Considering k = 10−5 m/s, m v  = 6.0 × 10−5 kN/m2, N eq  = 24 cycles, N l  = 6 cycles, N eq /N l  = 24/6 = 4. Assuming diameter of stone column = 0.5 m, radius of stone column, a = 0.25 m, γ w  = 9.81 kN/m2 Dimensionless time factor \( T_{ad} = \left( {k/\gamma_{w} } \right)\left[ {t_{d} /\left( {m_{v} a^{2} } \right)} \right] = \left( {10^{ - 5} /9.81} \right)\left[ {35/\left( {6.0 \times 10^{ - 5} \times 0.25^{2} } \right)} \right] = 9. 5 \). If allowable W max  = 0.5 (as a design requirement) then, from Fig. 17 (using the curve for combined effect), for T ad  ≈ 10 and N eq /N l  = 4, it is obtained that a/b ≥ 0.36. For a/b = 0.36, b = 0.695 m, diameter of unit cell D e  = 2 × b = 1.39 m and hence spacing of stone columns = (D e /1.05) = (1.39/1.05) = 1.32 m.

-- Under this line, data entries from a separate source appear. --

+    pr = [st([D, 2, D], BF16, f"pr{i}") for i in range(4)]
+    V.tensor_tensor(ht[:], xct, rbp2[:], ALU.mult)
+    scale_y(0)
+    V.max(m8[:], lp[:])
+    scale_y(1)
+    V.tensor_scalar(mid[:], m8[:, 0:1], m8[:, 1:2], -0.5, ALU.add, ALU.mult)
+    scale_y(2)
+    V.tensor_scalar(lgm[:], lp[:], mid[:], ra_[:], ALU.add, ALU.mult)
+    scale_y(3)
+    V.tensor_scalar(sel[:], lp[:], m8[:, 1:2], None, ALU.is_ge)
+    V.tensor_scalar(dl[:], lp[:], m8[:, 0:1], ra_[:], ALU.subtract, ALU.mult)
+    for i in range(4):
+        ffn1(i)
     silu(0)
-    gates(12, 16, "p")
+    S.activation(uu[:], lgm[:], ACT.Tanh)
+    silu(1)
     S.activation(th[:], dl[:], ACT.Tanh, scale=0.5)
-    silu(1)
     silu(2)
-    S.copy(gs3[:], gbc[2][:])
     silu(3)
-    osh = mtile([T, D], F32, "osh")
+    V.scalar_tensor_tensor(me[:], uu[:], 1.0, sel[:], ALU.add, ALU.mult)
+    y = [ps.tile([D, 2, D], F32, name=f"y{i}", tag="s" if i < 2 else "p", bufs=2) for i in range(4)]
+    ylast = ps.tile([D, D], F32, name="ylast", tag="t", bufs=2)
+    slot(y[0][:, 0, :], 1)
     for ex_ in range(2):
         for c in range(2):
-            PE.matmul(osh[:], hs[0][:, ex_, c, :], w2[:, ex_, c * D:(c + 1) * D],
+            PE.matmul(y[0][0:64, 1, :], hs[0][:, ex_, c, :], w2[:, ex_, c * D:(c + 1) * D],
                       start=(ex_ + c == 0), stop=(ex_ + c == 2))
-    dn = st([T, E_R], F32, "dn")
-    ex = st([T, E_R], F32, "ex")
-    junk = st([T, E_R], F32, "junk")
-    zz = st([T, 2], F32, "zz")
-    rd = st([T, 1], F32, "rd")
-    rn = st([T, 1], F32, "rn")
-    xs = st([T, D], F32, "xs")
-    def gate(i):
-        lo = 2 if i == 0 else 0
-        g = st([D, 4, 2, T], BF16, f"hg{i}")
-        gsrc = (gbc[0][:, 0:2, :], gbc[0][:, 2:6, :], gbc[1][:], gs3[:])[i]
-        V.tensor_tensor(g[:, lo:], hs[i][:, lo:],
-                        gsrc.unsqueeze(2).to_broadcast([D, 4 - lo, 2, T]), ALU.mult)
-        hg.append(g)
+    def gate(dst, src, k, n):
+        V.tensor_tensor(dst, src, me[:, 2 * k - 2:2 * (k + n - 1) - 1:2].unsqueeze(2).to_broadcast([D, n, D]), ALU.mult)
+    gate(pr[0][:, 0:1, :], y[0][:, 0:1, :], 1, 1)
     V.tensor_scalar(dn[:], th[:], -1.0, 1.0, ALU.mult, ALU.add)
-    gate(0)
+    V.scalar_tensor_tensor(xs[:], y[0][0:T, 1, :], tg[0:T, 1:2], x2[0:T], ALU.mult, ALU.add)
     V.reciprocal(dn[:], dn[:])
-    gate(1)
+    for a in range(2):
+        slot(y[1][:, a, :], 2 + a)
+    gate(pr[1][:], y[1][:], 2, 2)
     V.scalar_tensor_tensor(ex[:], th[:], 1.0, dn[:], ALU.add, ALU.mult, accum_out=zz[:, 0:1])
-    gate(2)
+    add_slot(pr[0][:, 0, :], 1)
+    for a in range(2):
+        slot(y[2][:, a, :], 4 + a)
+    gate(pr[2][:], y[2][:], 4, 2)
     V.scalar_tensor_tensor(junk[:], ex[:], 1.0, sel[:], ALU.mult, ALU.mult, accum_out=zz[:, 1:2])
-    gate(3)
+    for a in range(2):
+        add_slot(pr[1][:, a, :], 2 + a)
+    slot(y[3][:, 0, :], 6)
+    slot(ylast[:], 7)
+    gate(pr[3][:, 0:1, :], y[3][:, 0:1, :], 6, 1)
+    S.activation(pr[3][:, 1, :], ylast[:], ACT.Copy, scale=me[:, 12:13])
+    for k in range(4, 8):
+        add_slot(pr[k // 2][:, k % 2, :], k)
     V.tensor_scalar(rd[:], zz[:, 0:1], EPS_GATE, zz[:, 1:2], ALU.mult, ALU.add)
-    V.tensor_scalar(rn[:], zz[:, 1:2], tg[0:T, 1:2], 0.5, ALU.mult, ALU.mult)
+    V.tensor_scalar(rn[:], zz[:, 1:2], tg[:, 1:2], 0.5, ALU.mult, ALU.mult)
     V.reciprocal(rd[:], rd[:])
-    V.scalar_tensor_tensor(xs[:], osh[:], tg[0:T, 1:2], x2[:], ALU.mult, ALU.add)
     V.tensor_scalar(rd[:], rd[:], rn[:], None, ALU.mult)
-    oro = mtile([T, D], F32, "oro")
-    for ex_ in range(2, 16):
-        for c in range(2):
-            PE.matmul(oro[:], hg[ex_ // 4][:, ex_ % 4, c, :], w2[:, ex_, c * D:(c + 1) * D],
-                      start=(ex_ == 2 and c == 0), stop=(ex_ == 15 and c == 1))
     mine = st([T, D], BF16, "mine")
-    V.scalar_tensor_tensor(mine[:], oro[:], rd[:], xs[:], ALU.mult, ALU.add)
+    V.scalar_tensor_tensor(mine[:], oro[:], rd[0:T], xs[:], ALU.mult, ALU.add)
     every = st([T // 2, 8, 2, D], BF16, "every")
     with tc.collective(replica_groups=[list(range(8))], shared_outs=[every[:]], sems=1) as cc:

The design example presented here illustrates the use of design charts presented to designing the granular pile configuration for the assumed soil and seismic loading conditions. The main limitation of this method is representation of typical random earthquake loading conditions to equivalent uniform harmonic loading conditions. Design earthquake magnitude and the corresponding peak ground acceleration are used for selecting the suitable number of cycles (both total no. of cycles and no. of cycles required for liquefaction) and duration of seismic loading as seismic loading parameters in the design. For the combined densification and soil fabric effect of granular piles, the configuration obtained is 0.5 m dia, at 1.32 m (about 2.6 times dia.) spacing. If the design curve presented for original Seed and Booker case (Fig. 17) is used the required a/b value would be around 0.39 and the corresponding diameter and spacing of the granular inclusions are 0.25 and 1.2 m respectively. As, in reality, various mechanisms work together during seismic loading in the ground, improved with installation of granular inclusions, it is recommended to use the combined effect in the analysis and design of granular inclusions as seismic risk mitigation elements.

Conclusions

Various aspects of ground engineering with granular piles/stone columns for loose saturated sands subjected to seismic loading were discussed in this paper. Discussion on the liquefaction associated with loose sand deposits under saturated conditions along with the outlines of the recent developments on the application of granular inclusions in the form of stone columns/granular piles as general ground improvement method as well as seismic hazard mitigation measure were presented. In general, the design of granular piles for liquefaction mitigation is commonly done using the design charts developed based on analytical model representing pore pressure generation and dissipation considering various effects. Hence various developments in the concepts of the analytical model are briefly discussed. Densification, dilation and soil fabric evolution effects are the recent new considerations in the analysis of pore water pressure generation and dissipation. This paper combined the soil fabric evolution effect and the densification effect in analyzing the pore pressures for the granular pile reinforced ground. The results indicated that densification effect alone raised the maximum pore water pressure by about 30 % and soil fabric effect alone reduced the maximum pore water pressure by about 32 %; whereas the combined effects effectively reduced the same by about 17 %. New design curves were presented considering the soil fabric effect and densification effect and compared with the original Seed and Booker design curves. In reality various mechanisms work together during the seismic loading in ground, improved with installation of granular inclusions. It is recommended to use the combined effect in the analysis and design of granular inclusions as seismic risk mitigation elements. The main limitation of this analytical model is the representation of typical random earthquake loading condition to equivalent uniform harmonic loading conditions. Design earthquake magnitude and the corresponding peak ground acceleration are to be used for selecting the suitable number of cycles (both total no. of cycles and no. of cycles required for liquefaction) and duration for the design. The design example presented above illustrates the same.